- **Directions**
Using the data that follows, return exactly the lines from the one that contains "The patched version passed the check." through the one that contains "A chip could", ends included.

(Dataset excerpts)
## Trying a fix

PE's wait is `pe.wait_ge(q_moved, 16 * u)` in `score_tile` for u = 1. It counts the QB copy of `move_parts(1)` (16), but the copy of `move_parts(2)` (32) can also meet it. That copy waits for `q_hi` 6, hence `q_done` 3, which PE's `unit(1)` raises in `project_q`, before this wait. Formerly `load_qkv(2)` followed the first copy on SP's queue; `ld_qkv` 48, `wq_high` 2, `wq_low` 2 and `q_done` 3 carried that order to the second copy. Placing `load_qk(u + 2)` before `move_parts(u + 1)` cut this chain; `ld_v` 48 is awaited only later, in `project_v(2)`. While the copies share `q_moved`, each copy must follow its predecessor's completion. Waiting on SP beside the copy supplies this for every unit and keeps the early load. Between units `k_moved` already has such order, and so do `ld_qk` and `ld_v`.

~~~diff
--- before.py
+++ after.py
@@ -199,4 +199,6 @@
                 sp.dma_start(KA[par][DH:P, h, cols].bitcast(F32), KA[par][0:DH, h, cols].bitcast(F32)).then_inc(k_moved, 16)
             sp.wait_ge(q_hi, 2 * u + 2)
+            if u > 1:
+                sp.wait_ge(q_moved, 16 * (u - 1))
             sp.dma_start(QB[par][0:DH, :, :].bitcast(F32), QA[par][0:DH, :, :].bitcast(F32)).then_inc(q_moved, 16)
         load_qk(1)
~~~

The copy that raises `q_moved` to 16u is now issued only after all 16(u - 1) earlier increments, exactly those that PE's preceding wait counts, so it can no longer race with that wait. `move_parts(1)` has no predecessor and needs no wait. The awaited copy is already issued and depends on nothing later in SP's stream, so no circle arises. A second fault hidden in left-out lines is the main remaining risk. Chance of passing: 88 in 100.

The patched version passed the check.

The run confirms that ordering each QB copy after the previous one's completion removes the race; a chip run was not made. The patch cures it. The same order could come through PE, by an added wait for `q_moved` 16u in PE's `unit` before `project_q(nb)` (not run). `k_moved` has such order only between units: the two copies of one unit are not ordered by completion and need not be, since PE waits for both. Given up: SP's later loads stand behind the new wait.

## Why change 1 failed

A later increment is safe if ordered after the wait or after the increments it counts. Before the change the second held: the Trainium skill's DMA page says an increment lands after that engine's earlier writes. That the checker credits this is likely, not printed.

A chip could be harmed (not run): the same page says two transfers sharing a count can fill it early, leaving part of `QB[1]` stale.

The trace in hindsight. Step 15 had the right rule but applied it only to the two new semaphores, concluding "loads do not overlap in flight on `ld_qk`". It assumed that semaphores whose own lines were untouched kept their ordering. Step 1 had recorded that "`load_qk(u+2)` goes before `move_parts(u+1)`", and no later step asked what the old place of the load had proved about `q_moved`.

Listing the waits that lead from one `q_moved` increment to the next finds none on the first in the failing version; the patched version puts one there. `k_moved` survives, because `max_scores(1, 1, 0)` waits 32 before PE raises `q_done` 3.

- **Result of the task**
The patched version passed the check.

The run confirms that ordering each QB copy after the previous one's completion removes the race; a chip run was not made. The patch cures it. The same order could come through PE, by an added wait for `q_moved` 16u in PE's `unit` before `project_q(nb)` (not run). `k_moved` has such order only between units: the two copies of one unit are not ordered by completion and need not be, since PE waits for both. Given up: SP's later loads stand behind the new wait.

## Why change 1 failed

A later increment is safe if ordered after the wait or after the increments it counts. Before the change the second held: the Trainium skill's DMA page says an increment lands after that engine's earlier writes. That the checker credits this is likely, not printed.

A chip could be harmed (not run): the same page says two transfers sharing a count can fill it early, leaving part of `QB[1]` stale.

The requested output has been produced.